報告によれば、低位および中位の賃金が改善しており、その理由として州別最低賃金の引き上げと、失業率の低下がみられると分析している。一方で、男女間の賃金格差に縮小がみられないこともあわせて指摘する。以下、報告の要点を紹介する。
最も賃金の低い労働者の賃金が上昇
2000年から2016年にかけて高賃金労働者の賃金が継続的に上昇を続けており、賃金格差を拡大させる要因となっている。一方で、2016年に限れば、高賃金だけでなく、中位層の賃金も前年比で3.1%上昇しており、これまでより公平な分配となっている。
最も賃金の低い労働者に目を転じれば、最低賃金の引き上げを行った州が引き上げを行わなかった州と比べて大幅な改善がみられた。100分位数で10番目の賃金で比較すれば、最低賃金の引き上げを行わなかった州では対前年比2.5%の上昇にとどまったのに対して、最低賃金の引き上げを行った州では倍以上の5.2%の上昇だった。
男女間の賃金格差は解消されず
賃金が上昇した最も賃金の低い労働者の大半は女性であった。このことは、女性が100分位数の10番目の多くの割合を占めていることを意味している。
報告では、最も賃金の低い層だけでなく、あらゆる教育レベルにおいて同様の職務を担う男性に対して女性の賃金が低く、かつもっとも高い教育レベルにおいて男女間の賃金格差がもっとも大きいことを指摘している。
依然として横たわる賃金格差
報告は男女間以外の賃金格差も指摘する。
学歴では、大卒と高卒の時間当たり賃金の格差が2000年以来拡大しているが、それを説明することができる有効な理由は見当たらないとする。

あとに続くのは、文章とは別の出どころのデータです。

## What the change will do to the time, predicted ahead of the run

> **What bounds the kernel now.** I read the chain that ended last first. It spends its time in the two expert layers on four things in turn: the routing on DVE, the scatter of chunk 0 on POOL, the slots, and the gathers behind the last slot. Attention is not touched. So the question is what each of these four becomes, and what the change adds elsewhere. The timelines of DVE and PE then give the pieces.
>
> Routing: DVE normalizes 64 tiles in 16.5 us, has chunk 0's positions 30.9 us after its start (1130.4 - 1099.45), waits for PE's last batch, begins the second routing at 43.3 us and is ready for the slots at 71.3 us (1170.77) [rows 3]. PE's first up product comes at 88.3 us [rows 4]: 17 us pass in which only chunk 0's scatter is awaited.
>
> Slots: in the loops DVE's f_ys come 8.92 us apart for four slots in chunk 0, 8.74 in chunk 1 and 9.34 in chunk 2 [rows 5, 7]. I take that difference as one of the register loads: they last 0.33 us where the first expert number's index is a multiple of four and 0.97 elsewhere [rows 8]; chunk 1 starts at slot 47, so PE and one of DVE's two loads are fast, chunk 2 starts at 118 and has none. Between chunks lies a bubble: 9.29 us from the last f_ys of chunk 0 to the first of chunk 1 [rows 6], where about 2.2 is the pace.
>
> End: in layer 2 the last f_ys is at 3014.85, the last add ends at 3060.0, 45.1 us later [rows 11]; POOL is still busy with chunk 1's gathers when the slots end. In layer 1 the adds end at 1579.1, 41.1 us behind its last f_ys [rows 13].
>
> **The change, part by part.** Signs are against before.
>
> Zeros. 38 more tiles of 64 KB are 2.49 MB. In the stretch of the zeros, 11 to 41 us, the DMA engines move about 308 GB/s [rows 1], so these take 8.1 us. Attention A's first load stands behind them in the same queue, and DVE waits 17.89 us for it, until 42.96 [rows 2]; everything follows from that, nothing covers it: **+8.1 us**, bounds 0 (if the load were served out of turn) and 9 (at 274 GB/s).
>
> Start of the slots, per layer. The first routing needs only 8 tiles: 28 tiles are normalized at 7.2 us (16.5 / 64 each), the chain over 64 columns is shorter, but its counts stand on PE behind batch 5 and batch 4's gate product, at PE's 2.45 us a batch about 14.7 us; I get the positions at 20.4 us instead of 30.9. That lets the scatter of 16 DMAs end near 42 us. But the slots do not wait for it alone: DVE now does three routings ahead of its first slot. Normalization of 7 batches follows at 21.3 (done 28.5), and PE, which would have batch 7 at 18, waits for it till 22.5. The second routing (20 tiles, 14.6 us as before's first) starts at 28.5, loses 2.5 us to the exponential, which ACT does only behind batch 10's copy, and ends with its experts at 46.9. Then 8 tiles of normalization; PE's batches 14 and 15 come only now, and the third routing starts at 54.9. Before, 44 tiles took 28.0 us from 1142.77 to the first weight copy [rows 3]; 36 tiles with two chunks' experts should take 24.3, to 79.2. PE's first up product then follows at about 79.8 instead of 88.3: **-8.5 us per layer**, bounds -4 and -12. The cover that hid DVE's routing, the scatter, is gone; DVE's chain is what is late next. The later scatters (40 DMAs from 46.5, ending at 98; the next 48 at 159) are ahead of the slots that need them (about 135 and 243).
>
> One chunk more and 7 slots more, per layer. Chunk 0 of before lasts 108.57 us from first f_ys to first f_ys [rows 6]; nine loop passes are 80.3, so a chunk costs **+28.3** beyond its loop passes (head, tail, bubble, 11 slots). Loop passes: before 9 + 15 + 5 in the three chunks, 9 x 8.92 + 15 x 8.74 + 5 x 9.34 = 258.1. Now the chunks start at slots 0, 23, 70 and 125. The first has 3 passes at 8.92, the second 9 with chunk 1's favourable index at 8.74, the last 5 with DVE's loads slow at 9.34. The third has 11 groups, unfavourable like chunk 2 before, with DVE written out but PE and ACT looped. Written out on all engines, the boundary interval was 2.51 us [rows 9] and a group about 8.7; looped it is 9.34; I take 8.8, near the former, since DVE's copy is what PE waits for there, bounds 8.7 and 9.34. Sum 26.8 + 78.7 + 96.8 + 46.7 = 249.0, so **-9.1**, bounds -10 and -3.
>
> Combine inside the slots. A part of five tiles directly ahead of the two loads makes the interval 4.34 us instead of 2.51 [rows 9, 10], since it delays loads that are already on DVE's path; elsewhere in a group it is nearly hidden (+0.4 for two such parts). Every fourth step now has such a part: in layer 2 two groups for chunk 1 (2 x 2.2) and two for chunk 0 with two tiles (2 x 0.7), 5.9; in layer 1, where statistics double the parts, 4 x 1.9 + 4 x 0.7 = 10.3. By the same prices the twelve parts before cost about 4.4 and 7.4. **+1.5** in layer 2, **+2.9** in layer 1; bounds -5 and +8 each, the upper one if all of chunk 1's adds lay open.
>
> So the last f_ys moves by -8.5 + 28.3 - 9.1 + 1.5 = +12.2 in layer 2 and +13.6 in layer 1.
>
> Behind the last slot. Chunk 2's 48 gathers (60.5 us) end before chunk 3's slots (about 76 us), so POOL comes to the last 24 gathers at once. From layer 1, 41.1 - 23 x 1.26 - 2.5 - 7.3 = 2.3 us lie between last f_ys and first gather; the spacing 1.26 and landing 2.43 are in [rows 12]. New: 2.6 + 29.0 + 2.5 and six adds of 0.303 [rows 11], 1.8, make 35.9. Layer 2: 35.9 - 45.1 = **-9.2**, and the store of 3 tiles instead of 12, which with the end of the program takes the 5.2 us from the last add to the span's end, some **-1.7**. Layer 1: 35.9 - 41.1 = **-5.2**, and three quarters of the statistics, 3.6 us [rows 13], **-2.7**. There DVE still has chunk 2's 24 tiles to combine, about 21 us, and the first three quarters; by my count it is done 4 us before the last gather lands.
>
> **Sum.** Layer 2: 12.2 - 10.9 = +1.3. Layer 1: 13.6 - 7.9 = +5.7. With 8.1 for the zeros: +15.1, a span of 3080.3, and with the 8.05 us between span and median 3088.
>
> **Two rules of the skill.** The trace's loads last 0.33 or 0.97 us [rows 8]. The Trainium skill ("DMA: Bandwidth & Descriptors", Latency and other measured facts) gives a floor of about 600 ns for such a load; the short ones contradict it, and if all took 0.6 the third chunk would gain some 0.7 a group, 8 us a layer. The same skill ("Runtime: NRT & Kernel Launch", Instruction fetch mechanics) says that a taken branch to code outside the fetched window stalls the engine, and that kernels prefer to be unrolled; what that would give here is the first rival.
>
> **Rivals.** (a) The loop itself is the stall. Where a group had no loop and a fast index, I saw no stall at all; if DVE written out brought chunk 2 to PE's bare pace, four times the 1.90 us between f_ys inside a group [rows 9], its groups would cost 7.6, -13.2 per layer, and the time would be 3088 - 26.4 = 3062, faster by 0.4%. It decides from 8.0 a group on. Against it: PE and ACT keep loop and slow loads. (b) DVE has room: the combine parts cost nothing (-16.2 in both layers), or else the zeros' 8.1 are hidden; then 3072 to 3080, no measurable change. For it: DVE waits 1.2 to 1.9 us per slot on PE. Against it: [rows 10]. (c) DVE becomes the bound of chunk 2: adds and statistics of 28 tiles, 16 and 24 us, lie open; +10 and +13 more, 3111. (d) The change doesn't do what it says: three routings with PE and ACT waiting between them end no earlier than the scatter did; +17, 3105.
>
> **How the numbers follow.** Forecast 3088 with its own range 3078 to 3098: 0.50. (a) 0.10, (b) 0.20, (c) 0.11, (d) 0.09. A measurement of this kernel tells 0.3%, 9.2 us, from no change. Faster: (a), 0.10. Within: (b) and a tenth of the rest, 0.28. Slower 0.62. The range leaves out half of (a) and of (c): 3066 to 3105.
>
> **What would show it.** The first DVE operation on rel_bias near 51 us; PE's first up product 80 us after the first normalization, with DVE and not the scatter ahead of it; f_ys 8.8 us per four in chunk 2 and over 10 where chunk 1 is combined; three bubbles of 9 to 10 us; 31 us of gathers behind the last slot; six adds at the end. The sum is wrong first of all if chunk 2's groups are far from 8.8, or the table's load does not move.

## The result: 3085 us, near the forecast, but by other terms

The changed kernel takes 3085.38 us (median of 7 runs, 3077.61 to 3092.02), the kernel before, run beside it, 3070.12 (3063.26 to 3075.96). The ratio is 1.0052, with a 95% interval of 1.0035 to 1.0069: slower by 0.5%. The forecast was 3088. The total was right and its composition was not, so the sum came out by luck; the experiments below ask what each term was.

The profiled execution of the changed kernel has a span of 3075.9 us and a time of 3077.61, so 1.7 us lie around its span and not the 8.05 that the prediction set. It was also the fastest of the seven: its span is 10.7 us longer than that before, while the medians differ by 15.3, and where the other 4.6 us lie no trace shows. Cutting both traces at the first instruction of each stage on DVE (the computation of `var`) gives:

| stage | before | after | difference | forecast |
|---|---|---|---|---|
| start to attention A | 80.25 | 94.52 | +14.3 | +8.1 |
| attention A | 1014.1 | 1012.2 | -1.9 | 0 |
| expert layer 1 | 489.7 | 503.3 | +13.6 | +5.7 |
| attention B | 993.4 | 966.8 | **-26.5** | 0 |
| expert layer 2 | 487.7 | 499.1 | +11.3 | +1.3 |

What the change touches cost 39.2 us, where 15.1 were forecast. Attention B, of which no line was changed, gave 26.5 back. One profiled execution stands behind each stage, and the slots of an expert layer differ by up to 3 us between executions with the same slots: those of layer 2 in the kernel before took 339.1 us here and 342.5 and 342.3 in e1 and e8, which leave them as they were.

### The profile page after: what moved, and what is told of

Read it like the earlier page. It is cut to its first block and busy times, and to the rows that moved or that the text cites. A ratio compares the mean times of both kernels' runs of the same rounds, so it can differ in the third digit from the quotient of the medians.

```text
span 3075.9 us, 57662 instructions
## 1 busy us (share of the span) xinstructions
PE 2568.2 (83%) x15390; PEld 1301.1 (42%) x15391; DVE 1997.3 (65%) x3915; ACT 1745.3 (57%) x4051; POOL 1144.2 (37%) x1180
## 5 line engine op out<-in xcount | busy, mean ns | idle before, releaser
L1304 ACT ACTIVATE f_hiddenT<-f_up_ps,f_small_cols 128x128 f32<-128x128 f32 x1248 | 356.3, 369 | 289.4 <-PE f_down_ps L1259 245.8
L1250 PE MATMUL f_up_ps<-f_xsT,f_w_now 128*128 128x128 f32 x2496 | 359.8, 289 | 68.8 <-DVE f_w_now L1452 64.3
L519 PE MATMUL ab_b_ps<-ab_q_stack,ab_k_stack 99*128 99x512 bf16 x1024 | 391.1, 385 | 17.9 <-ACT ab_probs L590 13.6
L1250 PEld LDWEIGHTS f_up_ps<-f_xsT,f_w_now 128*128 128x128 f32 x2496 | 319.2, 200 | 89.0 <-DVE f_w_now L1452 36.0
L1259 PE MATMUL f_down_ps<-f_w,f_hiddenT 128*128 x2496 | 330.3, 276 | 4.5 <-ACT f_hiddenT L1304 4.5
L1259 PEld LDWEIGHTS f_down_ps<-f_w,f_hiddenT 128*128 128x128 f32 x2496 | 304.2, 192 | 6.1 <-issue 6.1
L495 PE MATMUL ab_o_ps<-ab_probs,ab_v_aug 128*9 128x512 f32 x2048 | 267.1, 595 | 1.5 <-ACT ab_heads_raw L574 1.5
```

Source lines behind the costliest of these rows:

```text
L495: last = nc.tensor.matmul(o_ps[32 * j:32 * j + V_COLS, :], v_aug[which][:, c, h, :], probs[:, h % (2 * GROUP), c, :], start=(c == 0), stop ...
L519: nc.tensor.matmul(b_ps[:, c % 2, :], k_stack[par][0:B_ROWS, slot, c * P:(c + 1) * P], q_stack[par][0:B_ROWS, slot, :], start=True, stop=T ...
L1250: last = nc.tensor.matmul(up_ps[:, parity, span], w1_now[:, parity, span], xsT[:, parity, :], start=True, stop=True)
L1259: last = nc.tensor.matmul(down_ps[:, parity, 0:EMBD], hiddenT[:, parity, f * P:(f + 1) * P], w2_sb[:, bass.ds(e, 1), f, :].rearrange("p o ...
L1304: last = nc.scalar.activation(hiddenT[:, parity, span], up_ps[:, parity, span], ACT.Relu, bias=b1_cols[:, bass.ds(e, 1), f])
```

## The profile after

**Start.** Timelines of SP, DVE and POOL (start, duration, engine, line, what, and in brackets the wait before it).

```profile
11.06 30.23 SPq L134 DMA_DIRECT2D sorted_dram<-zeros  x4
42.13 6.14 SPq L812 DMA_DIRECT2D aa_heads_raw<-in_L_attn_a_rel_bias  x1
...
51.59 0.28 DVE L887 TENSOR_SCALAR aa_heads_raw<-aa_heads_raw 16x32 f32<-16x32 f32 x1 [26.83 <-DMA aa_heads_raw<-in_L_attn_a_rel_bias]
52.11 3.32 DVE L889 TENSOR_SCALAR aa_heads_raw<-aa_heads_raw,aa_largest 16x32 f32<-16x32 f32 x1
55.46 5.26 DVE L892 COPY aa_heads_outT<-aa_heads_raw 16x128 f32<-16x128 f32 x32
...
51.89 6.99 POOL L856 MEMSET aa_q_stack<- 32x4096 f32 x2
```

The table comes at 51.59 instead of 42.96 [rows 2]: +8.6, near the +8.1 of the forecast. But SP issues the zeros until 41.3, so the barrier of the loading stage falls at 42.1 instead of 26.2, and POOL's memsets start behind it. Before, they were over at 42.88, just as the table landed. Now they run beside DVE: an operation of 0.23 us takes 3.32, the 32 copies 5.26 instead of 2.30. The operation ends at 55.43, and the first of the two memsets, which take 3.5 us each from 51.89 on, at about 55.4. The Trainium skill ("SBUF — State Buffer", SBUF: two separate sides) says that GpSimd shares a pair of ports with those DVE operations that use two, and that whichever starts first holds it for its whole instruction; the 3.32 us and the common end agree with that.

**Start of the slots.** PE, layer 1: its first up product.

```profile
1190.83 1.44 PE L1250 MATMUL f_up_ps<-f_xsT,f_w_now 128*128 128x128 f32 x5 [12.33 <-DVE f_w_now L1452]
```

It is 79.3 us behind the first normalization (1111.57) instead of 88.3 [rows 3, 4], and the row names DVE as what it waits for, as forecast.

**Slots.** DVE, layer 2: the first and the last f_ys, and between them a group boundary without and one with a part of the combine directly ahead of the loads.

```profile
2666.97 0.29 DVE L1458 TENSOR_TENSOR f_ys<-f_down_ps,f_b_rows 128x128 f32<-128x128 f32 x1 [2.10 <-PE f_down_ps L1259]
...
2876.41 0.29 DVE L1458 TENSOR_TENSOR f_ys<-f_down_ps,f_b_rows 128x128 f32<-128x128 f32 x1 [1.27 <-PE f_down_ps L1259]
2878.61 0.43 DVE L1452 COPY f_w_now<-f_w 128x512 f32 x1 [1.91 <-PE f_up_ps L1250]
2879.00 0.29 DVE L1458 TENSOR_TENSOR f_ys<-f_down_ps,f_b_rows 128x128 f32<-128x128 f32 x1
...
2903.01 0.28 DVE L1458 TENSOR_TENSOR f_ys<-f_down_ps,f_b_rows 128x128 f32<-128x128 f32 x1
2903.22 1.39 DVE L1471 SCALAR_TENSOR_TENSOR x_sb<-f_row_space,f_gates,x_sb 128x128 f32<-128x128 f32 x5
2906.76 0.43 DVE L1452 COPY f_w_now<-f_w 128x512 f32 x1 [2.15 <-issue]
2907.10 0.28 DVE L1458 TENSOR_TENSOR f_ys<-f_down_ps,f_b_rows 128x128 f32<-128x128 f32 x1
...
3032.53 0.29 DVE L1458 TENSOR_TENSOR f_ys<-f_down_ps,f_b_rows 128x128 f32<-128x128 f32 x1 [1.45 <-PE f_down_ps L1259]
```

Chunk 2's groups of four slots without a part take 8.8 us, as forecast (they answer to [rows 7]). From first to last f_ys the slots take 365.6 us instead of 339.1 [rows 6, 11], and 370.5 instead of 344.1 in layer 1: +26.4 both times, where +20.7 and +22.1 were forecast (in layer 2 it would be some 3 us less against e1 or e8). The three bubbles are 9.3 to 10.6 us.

人種間では、白人とヒスパニックの賃金の上昇が黒人労働者よりも大きくなっている傾向が2000年から続いており、白人労働者と黒人労働者の賃金格差が2000年と比較して拡大してきた。しかしながら、2016年にはその格差は若干、縮小している。
賃金格差は黒人労働者のなかにも存在する。黒人労働者のうちで高賃金を得ているのは、大学および高等教育を受けたもののみであり、2007年時点よりも上昇している。しかし、その伸び率は、白人、ヒスパニック系の労働者と比較すれば顕著に低くなっている。

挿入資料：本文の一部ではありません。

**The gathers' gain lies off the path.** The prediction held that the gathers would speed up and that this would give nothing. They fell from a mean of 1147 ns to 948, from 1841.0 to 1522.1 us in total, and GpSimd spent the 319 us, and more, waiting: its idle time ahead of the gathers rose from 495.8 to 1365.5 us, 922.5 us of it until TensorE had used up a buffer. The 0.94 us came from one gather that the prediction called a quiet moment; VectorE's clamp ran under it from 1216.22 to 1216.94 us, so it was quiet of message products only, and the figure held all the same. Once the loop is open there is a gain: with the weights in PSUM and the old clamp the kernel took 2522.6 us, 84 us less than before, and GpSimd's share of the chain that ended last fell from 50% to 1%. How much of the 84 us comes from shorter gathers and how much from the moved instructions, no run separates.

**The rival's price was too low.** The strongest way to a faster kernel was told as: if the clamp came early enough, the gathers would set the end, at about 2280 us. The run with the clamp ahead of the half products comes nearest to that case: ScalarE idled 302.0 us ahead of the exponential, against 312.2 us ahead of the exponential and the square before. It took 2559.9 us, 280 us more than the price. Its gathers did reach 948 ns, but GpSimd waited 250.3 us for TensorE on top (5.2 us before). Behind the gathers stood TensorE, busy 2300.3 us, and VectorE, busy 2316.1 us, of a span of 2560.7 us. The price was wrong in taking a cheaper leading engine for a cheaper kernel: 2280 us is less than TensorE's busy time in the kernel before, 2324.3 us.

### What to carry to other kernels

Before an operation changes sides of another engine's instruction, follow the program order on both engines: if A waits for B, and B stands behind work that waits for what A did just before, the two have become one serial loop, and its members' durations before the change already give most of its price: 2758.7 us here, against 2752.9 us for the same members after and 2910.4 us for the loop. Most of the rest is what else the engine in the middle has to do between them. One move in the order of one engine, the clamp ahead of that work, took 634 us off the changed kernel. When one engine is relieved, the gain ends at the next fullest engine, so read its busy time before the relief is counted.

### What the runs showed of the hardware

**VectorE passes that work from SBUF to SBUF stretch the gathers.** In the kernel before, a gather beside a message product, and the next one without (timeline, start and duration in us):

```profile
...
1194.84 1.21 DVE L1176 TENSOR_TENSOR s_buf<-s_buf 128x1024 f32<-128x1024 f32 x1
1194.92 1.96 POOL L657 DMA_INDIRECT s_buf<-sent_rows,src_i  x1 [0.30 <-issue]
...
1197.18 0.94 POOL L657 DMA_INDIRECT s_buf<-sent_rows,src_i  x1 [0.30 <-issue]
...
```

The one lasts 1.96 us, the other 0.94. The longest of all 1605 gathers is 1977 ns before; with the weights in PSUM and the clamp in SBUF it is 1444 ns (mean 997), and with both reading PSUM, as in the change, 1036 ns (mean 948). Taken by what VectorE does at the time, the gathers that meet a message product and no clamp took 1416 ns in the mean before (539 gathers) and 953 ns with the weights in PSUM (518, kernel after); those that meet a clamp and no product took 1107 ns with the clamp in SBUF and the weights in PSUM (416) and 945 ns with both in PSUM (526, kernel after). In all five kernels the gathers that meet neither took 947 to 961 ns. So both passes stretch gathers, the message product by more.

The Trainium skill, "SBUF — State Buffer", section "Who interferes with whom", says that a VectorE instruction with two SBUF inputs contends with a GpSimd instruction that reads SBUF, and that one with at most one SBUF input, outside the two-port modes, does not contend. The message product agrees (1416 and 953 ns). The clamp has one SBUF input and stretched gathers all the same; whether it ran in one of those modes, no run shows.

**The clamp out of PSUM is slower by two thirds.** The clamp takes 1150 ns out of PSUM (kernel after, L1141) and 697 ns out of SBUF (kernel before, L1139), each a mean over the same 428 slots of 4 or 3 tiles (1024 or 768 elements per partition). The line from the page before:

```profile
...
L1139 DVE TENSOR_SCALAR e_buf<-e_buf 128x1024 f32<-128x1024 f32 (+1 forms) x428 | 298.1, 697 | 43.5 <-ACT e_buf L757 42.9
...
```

一方で、ヒスパニック系労働者の2016年の賃金は、ほかの人種グループと比較して、高位、中位、低位すべての賃金階層にわたって上昇している。とくに高位、中位の階層で白人との賃金格差が縮小した。
継続的な取り組みが必要
最も賃金の低い労働者の賃金が上昇した背景として、報告書は景気回復と失業率の低下による労働市場の逼迫があるとするが、同時にこうしたことが当然の結果である一方で、男女、学歴、人種間に継続して残る賃金格差の解消には景気回復や失業率の回復といったことだけでは不十分であるとし、労働基準の強化をもたらす政策的な取り組みが必要であると指摘している。
(調査部海外情報担当 山崎 憲)
参考
- Gould Elise (2017) “The State of American Wages 2016, Lower unemployment finally helps working people make up some lost ground on wages” Economic Policy Institute, March 9, 2017.